After retesting on iOS 26.5, I now think that statement was too strong. In my own shooting environment, the severe focus failures described in this article were no longer observed after the update.

This does not prove that iOS 26.5 has completely fixed the issue for every iPhone 17 unit. The test conditions were not perfectly identical, and more repeat testing is needed. However, the iOS 26.5 result is enough for me to revise my earlier interpretation: software improvement appears more plausible than I originally believed.

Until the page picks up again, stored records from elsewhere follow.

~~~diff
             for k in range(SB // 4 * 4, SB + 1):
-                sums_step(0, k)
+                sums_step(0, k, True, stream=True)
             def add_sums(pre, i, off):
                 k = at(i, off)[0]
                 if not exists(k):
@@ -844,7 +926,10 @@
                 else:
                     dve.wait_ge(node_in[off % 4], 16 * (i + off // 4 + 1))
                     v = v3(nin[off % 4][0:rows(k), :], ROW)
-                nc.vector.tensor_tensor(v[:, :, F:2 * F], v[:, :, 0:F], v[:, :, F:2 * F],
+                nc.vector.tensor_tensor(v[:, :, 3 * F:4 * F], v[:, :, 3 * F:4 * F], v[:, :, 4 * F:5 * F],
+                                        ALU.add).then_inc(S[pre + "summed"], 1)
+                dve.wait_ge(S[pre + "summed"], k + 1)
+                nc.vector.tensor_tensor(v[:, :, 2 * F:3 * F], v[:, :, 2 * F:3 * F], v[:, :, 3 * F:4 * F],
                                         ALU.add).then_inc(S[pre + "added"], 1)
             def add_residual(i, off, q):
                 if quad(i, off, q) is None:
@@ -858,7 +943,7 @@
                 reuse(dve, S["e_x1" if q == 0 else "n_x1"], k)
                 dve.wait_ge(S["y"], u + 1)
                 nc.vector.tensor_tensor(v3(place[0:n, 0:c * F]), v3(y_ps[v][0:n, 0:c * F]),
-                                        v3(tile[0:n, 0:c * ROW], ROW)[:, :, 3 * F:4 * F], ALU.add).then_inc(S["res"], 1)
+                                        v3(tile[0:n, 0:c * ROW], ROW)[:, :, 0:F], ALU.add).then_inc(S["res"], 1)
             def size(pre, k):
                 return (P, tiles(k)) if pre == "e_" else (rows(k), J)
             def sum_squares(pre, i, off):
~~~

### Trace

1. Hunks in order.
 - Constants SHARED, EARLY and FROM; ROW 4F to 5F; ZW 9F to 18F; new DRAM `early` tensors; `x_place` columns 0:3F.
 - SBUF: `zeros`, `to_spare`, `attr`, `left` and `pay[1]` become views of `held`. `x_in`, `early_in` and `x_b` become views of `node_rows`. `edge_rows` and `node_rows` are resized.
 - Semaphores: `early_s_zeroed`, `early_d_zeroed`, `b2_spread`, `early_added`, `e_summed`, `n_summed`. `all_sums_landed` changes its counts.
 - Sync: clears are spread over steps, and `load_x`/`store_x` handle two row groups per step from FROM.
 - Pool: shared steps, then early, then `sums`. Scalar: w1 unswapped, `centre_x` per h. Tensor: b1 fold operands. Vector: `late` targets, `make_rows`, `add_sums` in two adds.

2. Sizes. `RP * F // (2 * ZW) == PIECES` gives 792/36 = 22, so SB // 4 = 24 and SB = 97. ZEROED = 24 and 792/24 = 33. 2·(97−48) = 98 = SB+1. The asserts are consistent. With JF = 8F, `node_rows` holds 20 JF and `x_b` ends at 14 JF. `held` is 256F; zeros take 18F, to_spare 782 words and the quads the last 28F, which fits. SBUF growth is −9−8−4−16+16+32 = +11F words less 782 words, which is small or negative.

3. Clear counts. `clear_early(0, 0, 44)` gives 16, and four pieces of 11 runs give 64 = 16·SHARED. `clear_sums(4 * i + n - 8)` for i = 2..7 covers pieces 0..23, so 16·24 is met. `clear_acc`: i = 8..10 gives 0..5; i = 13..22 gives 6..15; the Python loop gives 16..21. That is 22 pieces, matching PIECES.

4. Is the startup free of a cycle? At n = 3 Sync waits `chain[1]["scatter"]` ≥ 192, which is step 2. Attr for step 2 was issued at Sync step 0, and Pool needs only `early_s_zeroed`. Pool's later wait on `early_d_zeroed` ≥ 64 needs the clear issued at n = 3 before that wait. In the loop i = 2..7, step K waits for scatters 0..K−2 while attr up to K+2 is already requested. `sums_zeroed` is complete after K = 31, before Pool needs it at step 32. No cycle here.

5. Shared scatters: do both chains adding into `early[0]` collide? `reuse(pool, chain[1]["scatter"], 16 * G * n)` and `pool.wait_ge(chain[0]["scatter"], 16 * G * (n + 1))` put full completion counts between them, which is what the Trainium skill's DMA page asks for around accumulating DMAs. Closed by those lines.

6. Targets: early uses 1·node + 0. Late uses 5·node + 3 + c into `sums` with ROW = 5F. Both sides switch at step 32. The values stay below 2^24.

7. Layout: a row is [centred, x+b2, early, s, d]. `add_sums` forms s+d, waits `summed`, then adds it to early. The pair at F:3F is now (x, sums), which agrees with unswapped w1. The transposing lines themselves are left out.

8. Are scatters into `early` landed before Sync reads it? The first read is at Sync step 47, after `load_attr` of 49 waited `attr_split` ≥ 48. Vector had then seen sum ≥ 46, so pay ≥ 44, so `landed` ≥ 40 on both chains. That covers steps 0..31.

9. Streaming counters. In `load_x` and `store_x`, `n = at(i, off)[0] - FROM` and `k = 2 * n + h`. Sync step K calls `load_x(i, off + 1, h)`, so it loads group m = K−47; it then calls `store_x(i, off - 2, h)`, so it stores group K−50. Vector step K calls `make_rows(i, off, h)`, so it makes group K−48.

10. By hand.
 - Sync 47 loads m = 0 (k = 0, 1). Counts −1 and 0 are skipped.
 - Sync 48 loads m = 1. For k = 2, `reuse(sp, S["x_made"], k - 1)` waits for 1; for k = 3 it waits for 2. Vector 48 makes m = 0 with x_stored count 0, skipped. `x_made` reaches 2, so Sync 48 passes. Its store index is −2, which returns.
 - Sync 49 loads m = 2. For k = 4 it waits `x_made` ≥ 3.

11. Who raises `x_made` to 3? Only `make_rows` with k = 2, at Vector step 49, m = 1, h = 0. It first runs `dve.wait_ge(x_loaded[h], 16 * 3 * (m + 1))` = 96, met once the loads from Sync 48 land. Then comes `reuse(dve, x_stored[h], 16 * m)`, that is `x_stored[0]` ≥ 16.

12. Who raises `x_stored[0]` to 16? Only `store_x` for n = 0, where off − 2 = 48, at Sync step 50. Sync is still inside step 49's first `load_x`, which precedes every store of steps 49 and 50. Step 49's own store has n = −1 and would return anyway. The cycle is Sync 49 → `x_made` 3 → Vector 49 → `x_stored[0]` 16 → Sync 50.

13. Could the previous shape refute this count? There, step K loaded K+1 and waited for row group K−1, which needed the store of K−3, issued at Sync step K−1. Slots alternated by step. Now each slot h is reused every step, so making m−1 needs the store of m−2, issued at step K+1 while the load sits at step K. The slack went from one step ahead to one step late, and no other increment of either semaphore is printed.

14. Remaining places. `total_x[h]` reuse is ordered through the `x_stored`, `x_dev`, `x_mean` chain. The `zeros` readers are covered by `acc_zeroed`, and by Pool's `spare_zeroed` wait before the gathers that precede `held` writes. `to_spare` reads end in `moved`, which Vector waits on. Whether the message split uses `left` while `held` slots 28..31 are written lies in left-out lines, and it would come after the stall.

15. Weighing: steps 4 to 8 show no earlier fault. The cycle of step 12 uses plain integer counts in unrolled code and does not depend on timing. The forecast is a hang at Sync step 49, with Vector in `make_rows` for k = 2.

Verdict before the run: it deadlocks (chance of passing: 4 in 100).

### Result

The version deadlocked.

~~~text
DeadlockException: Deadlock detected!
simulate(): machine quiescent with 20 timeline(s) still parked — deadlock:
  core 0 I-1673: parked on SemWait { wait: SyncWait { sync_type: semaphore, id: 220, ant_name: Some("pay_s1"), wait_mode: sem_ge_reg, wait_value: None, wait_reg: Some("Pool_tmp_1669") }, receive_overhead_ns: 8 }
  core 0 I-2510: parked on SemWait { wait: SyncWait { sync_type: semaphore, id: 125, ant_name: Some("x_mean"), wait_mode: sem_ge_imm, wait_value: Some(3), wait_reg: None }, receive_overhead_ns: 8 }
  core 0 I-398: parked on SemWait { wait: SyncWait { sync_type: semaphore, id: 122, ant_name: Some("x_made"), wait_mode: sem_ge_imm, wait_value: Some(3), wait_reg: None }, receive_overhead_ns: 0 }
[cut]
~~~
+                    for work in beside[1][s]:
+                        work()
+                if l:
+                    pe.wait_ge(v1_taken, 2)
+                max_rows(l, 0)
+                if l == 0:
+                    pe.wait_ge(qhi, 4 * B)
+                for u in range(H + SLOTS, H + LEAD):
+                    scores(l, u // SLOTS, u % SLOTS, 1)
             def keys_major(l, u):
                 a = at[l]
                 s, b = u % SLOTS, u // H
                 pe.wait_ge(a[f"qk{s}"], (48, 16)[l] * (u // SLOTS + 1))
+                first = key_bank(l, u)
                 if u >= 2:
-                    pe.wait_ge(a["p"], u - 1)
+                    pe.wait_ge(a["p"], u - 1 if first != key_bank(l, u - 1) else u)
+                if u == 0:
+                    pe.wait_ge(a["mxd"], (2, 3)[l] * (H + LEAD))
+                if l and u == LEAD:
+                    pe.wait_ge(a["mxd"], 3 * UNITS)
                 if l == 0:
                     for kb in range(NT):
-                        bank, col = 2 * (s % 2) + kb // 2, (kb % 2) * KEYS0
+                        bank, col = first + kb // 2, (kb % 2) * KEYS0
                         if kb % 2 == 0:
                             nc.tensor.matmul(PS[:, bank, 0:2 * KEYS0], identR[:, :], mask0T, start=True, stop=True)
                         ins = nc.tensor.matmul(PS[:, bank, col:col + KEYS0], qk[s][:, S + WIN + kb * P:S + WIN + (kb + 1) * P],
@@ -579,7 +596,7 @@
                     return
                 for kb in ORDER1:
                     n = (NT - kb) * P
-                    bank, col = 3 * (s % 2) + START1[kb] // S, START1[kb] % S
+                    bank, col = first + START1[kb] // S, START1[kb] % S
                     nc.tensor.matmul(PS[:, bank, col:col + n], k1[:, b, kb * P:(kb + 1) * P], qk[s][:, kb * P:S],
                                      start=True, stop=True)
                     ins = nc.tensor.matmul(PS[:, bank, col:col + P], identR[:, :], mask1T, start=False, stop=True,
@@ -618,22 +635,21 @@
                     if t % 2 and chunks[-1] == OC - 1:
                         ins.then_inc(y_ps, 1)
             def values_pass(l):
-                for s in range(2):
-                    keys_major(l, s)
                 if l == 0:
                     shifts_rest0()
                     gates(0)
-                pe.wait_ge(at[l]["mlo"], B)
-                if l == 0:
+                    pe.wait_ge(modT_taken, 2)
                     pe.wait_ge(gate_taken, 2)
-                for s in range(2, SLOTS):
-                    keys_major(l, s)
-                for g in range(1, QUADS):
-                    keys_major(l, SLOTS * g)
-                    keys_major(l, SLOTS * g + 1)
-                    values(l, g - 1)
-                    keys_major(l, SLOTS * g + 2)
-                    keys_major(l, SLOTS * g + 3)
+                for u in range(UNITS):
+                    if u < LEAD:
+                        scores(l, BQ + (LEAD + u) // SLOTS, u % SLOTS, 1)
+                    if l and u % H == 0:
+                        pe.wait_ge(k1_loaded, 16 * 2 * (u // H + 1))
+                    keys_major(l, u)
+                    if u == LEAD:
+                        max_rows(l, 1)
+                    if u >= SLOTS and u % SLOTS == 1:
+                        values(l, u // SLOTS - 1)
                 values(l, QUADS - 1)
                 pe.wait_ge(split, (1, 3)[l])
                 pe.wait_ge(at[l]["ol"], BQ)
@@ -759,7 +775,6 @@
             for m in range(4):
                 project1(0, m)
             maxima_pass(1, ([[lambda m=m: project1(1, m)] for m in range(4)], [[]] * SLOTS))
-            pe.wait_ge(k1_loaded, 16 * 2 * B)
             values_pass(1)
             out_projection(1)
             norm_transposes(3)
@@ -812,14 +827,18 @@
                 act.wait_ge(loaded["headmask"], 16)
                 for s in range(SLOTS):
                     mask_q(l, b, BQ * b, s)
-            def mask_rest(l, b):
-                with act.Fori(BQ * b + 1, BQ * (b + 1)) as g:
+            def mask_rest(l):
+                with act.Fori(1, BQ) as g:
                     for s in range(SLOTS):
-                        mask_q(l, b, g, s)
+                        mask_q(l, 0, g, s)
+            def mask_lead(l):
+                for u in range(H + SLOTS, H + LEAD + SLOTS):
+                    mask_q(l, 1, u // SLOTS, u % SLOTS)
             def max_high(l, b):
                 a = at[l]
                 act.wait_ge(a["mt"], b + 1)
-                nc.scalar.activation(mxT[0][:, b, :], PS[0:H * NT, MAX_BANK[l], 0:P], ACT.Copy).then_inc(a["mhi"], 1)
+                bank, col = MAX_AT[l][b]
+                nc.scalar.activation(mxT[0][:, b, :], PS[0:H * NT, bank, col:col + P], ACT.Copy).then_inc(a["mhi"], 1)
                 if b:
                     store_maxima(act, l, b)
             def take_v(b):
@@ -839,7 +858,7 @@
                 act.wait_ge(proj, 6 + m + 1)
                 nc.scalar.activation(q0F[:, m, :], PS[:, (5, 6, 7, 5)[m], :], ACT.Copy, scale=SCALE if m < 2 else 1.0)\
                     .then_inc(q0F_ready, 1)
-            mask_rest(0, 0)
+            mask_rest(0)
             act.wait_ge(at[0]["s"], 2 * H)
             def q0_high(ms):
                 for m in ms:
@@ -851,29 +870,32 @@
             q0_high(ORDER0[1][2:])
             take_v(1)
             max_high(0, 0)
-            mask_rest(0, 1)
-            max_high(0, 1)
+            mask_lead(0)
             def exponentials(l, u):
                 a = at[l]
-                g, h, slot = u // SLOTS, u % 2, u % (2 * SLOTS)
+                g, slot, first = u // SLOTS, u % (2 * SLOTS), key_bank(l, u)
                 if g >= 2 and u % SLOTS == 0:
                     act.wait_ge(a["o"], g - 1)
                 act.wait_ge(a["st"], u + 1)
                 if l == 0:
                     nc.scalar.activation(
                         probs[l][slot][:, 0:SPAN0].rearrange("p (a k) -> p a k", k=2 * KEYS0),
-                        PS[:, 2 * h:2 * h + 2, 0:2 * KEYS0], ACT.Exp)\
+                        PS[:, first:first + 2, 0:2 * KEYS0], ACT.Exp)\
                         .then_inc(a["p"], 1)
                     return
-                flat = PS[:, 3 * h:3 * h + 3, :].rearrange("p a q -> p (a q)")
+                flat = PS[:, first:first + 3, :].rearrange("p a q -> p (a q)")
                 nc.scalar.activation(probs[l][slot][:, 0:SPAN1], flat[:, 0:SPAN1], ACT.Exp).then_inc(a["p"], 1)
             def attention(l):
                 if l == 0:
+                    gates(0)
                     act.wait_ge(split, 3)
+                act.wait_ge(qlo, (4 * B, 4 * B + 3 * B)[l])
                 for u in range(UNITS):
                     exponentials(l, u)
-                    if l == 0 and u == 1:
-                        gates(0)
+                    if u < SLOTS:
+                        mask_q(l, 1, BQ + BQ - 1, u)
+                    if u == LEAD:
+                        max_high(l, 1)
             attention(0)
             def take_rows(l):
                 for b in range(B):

8. Conclusion: iOS 26.2 showed a serious focus issue, but iOS 26.5 requires a revised view

In this multi-unit test on iOS 26.2:

・iPhone 16 and iPhone 17 Pro showed stable star focus, with no misses in this series.
・All five iPhone 17 (non-Pro) units showed low and inconsistent focus reliability on stars.

Those results remain important. They show that, under my iOS 26.2 test conditions, the iPhone 17 (non-Pro) had a serious and repeatable star-focus problem across multiple units.

However, after updating to iOS 26.5 and retesting, I did not observe the same severe focus failures in my environment. Because of this, I no longer think it is appropriate to describe the issue as a confirmed structural limitation or to say that software updates are unlikely to help.

At this point, the most accurate conclusion is more cautious: iOS 26.2 showed a serious star-focus reliability problem on the iPhone 17 (non-Pro), while iOS 26.5 may have improved the behavior. Further testing is needed before calling it a complete fix.

I apologize if my earlier wording gave readers the impression that the issue could not be improved by software. Based on the iOS 26.5 retest, I now think that conclusion was too strong.